The role of Eleanor gives Bell plenty of opportunities to stretch her comedic muscles in a direction that isn’t as cutesy as the roles she typically plays. Usually typecast as a lovable goofball, here she gets to make obscene gestures at a hot bartender and tell an environmentalist to “eat [her] farts.”
But Eleanor is more than Bell’s performance; she’s a fantastic character because the show focuses not on what makes her a bad woman, but what makes her a bad person. Eleanor is selfish, corrupt, and cruel, but her badness isn’t gendered in the way you often see with women in the media. It isn’t her inclination to “bang it out” with a hot bartender that makes her a bad person; it’s blowing off her coworkers who needed her to be their designated driver. It isn’t her desire to have fun and party, it’s that she doesn’t take responsibility for how her actions affect others.

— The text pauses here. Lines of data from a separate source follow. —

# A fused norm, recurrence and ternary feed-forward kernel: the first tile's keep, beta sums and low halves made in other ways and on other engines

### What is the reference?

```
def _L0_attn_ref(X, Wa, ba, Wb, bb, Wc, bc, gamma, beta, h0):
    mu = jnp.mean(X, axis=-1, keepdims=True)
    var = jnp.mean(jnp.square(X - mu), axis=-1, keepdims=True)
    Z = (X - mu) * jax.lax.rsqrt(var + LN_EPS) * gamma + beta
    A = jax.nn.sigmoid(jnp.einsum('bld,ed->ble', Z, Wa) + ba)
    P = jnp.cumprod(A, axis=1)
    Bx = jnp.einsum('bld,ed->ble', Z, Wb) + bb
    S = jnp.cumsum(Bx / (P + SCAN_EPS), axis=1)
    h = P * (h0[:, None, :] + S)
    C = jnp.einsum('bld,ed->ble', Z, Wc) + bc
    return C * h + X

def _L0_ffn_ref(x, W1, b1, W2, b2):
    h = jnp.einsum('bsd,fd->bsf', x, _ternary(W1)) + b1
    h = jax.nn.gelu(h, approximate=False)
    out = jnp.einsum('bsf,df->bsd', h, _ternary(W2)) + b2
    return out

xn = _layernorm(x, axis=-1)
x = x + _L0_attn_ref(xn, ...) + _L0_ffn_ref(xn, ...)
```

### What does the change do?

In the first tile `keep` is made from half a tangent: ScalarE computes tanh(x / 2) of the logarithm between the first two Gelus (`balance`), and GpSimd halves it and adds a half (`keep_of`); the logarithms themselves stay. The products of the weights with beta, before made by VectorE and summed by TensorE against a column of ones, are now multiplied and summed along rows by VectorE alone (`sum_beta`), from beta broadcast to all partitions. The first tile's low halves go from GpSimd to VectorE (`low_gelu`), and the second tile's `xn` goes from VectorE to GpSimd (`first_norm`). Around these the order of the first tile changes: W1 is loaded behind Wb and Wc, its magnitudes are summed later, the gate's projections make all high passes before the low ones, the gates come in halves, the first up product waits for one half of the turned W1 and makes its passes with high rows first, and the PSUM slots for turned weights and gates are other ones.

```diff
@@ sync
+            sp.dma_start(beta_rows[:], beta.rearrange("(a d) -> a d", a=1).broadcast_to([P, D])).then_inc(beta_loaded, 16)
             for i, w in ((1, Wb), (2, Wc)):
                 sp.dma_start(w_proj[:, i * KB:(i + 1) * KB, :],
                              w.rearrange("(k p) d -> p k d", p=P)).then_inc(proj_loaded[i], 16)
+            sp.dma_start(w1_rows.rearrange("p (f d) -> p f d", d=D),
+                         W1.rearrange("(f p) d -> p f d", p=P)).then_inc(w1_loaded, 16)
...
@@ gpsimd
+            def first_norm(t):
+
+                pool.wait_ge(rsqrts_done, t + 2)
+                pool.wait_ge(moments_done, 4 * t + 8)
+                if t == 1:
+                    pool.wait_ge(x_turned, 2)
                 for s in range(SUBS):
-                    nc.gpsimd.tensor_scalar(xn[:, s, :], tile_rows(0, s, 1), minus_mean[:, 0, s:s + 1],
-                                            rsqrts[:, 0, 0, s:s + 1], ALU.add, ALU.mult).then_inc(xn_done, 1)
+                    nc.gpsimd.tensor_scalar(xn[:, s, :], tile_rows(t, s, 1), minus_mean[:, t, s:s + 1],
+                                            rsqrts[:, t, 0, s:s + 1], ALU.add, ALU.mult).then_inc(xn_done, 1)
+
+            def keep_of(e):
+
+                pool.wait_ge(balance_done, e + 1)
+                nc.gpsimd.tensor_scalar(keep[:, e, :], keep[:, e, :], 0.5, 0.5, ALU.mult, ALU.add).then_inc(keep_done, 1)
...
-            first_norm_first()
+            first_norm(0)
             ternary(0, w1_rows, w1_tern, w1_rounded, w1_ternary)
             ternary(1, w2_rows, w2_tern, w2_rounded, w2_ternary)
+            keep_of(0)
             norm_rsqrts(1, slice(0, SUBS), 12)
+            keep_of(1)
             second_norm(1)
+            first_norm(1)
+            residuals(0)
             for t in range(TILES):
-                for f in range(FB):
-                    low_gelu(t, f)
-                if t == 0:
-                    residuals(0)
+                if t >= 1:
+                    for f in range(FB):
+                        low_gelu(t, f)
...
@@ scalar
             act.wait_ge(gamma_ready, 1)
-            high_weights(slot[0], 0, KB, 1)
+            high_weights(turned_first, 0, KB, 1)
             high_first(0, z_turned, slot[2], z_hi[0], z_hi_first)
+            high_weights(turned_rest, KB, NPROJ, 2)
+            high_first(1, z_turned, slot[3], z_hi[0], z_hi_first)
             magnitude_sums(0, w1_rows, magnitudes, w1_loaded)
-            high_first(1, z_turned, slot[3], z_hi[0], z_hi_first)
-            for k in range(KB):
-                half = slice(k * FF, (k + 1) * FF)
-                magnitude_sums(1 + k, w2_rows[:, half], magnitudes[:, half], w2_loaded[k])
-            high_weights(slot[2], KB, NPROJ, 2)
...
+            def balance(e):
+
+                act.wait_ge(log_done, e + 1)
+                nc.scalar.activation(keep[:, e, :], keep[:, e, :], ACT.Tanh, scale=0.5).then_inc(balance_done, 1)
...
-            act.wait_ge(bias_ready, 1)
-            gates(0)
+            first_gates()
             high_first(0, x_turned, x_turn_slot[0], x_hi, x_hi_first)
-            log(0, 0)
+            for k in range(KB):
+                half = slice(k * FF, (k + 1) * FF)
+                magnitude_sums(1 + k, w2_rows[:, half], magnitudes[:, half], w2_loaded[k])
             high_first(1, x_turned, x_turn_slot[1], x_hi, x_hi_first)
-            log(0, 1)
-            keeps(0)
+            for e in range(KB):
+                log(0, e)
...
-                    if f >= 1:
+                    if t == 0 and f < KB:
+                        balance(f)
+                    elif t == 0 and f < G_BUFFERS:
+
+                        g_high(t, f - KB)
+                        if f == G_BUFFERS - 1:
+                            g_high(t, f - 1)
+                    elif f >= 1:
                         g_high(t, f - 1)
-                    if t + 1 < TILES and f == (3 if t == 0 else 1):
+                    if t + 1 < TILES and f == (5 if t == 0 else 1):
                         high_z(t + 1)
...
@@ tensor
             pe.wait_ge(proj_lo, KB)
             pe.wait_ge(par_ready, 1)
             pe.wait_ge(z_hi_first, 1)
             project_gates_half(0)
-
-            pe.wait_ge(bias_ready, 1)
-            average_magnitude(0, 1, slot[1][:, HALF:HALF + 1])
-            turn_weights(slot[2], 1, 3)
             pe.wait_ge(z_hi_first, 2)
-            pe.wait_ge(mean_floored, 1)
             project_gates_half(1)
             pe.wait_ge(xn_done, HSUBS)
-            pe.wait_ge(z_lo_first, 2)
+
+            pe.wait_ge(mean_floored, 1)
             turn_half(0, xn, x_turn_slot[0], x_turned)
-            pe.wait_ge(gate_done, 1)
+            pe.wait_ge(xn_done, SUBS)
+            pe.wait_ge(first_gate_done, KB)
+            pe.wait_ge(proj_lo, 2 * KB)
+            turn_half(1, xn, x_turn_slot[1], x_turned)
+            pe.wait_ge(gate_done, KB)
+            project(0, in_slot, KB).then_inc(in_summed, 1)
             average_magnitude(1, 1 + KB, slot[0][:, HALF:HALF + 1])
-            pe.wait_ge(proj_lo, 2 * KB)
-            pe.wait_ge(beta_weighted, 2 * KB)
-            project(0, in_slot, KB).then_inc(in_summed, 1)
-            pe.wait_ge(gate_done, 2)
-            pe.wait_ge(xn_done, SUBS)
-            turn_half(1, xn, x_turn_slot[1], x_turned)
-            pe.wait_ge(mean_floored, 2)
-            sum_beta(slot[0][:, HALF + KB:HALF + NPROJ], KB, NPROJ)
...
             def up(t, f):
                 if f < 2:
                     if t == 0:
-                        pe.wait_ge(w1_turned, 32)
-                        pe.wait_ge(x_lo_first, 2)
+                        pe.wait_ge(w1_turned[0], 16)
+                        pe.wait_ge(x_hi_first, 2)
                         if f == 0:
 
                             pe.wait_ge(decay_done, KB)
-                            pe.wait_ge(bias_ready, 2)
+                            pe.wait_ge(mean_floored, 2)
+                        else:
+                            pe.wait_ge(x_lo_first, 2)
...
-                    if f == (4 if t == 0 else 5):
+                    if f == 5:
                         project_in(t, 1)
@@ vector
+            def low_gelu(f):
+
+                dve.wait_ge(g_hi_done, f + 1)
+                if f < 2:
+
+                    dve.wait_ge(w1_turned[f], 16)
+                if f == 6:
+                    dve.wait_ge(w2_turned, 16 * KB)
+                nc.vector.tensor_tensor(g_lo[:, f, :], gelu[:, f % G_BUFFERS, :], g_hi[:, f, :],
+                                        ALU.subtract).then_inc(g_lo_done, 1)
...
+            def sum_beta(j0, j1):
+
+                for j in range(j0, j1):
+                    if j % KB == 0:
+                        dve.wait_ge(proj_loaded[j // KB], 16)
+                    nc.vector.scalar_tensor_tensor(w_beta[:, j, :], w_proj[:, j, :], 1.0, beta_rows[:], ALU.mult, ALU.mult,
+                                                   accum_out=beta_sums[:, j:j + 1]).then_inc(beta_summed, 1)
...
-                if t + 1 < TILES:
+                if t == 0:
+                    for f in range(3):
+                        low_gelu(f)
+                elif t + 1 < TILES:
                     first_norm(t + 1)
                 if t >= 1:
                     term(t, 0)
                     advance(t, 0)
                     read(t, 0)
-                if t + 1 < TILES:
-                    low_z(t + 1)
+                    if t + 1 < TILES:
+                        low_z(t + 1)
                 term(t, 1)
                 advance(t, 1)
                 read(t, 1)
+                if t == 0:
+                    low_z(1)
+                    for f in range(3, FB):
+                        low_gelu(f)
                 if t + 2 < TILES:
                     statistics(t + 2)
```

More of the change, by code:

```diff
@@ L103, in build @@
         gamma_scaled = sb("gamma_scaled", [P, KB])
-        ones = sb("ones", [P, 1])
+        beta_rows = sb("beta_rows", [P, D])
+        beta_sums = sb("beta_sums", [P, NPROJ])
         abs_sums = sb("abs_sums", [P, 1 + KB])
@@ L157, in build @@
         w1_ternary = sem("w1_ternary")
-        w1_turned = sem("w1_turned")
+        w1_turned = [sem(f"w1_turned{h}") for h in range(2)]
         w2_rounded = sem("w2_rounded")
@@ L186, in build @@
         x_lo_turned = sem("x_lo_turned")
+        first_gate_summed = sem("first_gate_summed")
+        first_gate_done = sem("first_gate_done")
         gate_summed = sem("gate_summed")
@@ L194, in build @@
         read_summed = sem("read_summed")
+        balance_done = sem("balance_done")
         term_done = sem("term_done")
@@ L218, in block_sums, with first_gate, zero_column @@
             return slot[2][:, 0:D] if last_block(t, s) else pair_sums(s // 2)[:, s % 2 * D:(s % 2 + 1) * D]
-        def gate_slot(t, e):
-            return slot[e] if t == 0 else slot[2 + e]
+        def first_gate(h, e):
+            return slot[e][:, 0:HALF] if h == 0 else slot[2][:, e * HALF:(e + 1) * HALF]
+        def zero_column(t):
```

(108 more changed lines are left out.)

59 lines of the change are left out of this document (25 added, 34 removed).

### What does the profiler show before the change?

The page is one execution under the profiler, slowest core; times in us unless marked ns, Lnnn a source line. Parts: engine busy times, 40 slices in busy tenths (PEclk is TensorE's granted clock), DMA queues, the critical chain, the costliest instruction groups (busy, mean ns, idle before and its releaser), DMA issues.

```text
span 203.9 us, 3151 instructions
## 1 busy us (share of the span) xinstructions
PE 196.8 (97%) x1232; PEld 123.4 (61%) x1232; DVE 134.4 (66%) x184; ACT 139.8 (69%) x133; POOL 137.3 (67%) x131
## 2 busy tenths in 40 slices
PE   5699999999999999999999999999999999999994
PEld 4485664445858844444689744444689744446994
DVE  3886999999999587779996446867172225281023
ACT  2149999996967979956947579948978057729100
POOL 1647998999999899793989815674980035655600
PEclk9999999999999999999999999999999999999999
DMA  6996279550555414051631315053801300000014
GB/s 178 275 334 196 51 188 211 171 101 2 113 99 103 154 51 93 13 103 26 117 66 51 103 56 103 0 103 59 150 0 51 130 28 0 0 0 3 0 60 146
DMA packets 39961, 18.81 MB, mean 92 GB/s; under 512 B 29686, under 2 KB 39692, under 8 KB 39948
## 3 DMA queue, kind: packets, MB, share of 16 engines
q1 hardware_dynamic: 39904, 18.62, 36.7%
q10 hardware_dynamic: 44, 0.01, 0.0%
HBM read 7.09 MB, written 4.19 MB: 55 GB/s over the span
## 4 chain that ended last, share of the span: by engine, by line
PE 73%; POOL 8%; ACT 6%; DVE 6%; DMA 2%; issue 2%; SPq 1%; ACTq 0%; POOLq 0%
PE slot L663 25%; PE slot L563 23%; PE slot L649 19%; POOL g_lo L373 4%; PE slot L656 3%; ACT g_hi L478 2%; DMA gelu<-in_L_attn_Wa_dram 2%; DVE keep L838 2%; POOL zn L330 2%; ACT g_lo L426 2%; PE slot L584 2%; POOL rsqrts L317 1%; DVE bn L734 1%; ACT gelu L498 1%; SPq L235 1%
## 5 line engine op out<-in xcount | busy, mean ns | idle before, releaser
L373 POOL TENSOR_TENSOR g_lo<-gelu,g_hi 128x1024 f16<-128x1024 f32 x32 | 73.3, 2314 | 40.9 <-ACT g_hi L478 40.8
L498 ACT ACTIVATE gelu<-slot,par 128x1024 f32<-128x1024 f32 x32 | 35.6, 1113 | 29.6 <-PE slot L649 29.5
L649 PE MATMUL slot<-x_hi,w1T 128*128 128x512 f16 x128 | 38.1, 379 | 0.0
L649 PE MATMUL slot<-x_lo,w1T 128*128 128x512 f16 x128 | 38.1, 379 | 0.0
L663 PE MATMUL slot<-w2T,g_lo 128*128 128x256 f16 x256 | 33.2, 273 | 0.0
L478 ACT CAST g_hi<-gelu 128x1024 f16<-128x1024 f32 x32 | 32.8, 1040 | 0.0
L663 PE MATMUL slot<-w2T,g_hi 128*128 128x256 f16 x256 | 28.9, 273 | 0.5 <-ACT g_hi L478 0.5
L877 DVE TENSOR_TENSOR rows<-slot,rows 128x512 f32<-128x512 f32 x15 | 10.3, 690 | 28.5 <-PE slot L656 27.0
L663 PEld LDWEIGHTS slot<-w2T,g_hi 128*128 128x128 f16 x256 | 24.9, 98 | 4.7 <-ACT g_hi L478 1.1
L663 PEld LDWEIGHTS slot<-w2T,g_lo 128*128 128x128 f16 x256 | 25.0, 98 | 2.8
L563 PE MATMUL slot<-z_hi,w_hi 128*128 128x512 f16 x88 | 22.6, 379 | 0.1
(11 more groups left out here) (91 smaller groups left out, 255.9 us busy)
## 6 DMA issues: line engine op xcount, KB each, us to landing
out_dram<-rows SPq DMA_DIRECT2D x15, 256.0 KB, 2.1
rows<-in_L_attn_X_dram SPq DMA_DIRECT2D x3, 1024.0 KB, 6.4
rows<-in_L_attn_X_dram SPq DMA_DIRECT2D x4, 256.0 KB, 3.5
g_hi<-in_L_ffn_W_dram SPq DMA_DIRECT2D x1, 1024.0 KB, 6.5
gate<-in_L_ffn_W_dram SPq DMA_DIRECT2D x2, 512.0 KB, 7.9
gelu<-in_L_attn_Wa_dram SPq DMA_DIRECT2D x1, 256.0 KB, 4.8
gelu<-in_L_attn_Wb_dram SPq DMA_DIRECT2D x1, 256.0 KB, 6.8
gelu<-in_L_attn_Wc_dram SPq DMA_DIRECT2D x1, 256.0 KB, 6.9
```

You could cast a man in the same role and it would still make sense because her badness isn’t tied down to tired ideas of what a woman should be or do.
Eleanor’s soulmate, former moral philosophy and ethics professor Chidi (William Jackson Harper), is initially torn between telling a lie to help Eleanor and sending her to damnation with the truth, but eventually decides to keep her secret and be her “goodness coach.” He teaches her Aristotelian ethics, which dictate that if you do good things, whether or not you actually want to do them, you still count as a good person. The more you try to be good, the better person you become. This seems to hold true for Eleanor’s neighbor Tahani (Jameela Jamil), who is arrogant and condescending, but dedicated her life to helping others. And so, Eleanor struggles to choose to do the right thing instead of the thing she wants to do.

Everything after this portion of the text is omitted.